Rewriting the Timeline of the Spanish Flu
Until this study, most high-quality genome sequences from the 1918 flu pandemic came from autumn or winter 1918, mainly in North America. That led researchers to believe that the most dangerous viral changes happened later in the pandemic. But this genome—recovered from sample ZH1502, as it’s designated—pushes that timeline back.
Two earlier sequences from Berlin, collected in late June 1918, still showed “avian-like” markers (G16 and L283 in NP), while the Zurich genome collected just three weeks later already had the human-adapted versions. This suggests a rapid evolutionary shift was underway across Europe at that time.
Whether this represents co-circulating viral strains or a swift mutation sweep isn’t yet certain. But it underscores how fast and early the 1918 flu was adapting—something that has major implications for how we think about the early stages of pandemics.
1918 vs. 2009: How Fast Do Flu Viruses Diversify?
Using phylogenetic analysis, the team compared the 1918 genome diversity with that of the 2009 H1N1 pandemic—a more recent flu outbreak with a rich sequencing record.
The researchers found that 1918 strains displayed more genetic divergence and diversity in key segments like PB2, PA, and HA than their 2009 counterparts. These segments are central to how flu viruses replicate and spread in the body.


More specifically, PB2 had the highest number of amino acid-altering mutations, suggesting rapid viral adaptation during the early pandemic phase. In 2009, PB2 was among the more stable segments.
This higher diversity in 1918 may explain the virus’s sharp increase in pathogenicity between the first and second waves. The team notes that viral reassortment could also be playing a role, but current data are too limited to confirm.
The Technology That Made This Possible
To retrieve viable RNA from a 107-year-old lung stored in formalin, the team created a ligation-based extraction protocol that:
- Works without hazardous chemicals like phenol or chloroform.
- Recovers short and highly degraded RNA fragments.
- Retains strand orientation, allowing scientists to distinguish viral replication patterns.
- Minimizes data loss during rRNA depletion.
This protocol outperformed traditional random hexamer-based sequencing methods, especially in ancient or degraded samples, and could now unlock tens of thousands of medical samples stored in pathology museums around the world.
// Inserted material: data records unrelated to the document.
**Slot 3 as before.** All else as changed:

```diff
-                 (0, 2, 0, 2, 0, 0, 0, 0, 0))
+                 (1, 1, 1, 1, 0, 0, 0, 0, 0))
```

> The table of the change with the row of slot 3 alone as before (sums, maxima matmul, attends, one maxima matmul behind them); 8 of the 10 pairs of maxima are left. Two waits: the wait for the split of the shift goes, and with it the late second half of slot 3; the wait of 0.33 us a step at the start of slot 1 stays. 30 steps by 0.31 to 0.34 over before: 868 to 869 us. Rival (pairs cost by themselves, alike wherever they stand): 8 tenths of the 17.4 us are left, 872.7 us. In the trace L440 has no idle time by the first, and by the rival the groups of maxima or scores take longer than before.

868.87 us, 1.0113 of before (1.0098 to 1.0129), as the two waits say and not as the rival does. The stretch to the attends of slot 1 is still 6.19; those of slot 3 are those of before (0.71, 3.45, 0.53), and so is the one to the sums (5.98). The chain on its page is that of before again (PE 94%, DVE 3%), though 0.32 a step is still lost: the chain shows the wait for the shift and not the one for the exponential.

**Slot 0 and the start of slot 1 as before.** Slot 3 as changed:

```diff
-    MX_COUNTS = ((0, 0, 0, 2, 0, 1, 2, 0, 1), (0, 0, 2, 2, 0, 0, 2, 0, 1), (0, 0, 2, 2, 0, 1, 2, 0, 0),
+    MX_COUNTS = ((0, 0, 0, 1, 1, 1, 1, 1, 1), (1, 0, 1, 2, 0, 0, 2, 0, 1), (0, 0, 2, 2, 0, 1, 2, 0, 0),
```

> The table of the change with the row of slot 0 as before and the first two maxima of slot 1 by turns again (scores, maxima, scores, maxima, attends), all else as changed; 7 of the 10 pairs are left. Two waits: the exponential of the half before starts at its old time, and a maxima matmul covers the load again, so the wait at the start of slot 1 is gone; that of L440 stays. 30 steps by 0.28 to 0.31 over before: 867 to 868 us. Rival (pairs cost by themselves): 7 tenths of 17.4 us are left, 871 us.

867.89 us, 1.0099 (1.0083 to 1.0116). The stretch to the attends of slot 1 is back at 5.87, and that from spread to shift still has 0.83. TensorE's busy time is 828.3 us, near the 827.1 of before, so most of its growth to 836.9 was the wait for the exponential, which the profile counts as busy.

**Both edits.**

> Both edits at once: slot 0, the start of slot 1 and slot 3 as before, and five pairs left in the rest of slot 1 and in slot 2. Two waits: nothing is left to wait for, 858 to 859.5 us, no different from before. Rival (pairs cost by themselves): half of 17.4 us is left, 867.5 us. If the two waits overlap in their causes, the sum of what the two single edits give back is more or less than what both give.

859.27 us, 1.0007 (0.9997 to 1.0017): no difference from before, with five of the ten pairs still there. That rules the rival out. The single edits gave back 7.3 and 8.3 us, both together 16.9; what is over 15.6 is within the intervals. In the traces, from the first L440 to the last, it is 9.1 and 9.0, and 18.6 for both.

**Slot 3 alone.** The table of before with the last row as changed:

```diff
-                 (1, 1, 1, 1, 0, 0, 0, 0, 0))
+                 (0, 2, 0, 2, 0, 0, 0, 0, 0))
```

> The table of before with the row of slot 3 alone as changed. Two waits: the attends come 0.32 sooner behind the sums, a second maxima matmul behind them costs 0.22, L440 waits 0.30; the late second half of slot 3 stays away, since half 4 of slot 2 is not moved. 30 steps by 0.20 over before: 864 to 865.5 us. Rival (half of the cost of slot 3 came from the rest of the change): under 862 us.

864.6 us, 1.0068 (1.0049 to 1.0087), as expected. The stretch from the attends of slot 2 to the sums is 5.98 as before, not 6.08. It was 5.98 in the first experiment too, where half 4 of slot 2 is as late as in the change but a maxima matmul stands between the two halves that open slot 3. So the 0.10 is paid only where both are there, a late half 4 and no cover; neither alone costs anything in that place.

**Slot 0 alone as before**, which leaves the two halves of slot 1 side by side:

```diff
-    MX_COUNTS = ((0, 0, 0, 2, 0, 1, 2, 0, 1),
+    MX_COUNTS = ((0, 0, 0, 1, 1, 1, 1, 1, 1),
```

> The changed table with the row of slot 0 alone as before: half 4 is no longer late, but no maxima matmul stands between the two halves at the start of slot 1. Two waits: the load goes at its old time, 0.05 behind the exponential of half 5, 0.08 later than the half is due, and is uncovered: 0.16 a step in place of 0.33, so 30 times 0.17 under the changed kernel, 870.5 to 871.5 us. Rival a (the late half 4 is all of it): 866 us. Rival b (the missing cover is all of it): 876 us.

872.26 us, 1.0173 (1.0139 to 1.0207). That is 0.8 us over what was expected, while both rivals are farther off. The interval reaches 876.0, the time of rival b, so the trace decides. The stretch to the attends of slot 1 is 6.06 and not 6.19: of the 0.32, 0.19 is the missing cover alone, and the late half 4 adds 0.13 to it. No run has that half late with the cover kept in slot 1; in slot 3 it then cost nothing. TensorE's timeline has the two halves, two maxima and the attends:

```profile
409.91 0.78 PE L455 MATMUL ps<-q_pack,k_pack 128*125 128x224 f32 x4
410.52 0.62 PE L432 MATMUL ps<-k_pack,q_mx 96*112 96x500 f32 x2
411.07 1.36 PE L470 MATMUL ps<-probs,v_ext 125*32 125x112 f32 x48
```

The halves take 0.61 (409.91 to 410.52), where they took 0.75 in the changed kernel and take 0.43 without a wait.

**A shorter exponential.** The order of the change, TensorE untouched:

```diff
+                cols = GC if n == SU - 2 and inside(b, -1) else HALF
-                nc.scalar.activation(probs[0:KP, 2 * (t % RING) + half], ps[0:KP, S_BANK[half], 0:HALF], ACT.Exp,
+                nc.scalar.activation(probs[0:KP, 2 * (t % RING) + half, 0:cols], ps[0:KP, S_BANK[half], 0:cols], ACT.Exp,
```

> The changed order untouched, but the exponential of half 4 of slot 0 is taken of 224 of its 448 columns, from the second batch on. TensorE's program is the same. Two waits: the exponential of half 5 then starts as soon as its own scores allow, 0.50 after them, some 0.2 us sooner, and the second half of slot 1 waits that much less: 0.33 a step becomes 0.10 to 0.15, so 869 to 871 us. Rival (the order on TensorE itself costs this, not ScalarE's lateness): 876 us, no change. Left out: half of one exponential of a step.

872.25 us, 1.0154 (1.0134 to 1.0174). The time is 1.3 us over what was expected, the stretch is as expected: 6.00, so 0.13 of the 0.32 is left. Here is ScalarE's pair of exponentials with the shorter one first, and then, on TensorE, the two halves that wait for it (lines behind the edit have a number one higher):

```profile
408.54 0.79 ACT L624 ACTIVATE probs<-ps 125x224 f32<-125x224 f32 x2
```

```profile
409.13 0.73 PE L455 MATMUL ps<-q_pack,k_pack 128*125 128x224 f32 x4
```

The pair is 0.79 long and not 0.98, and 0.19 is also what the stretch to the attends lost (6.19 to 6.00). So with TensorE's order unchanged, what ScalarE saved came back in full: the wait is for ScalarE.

Could Other Pandemics Be Hiding in Formalin Jars?
The study opens the door for wider use of historical tissue archives to study other pathogens. The researchers emphasize that formalin-fixed medical collections—long thought to be scientifically unusable—might now offer genomic insights into diseases like tuberculosis, HIV, or even pre-antibiotic bacterial infections.
Larger collections such as Vienna’s Narrenturm (with over 35,000 wet specimens) or pathology institutes in Paris, London, and Berlin could hold forgotten viral genomes that help scientists trace how pathogens jumped species, evolved, or gained resistance to treatments.
This research also shows that cross-disciplinary work—combining medical history, molecular biology, and advanced sequencing—is essential to piece together the early steps of pandemics.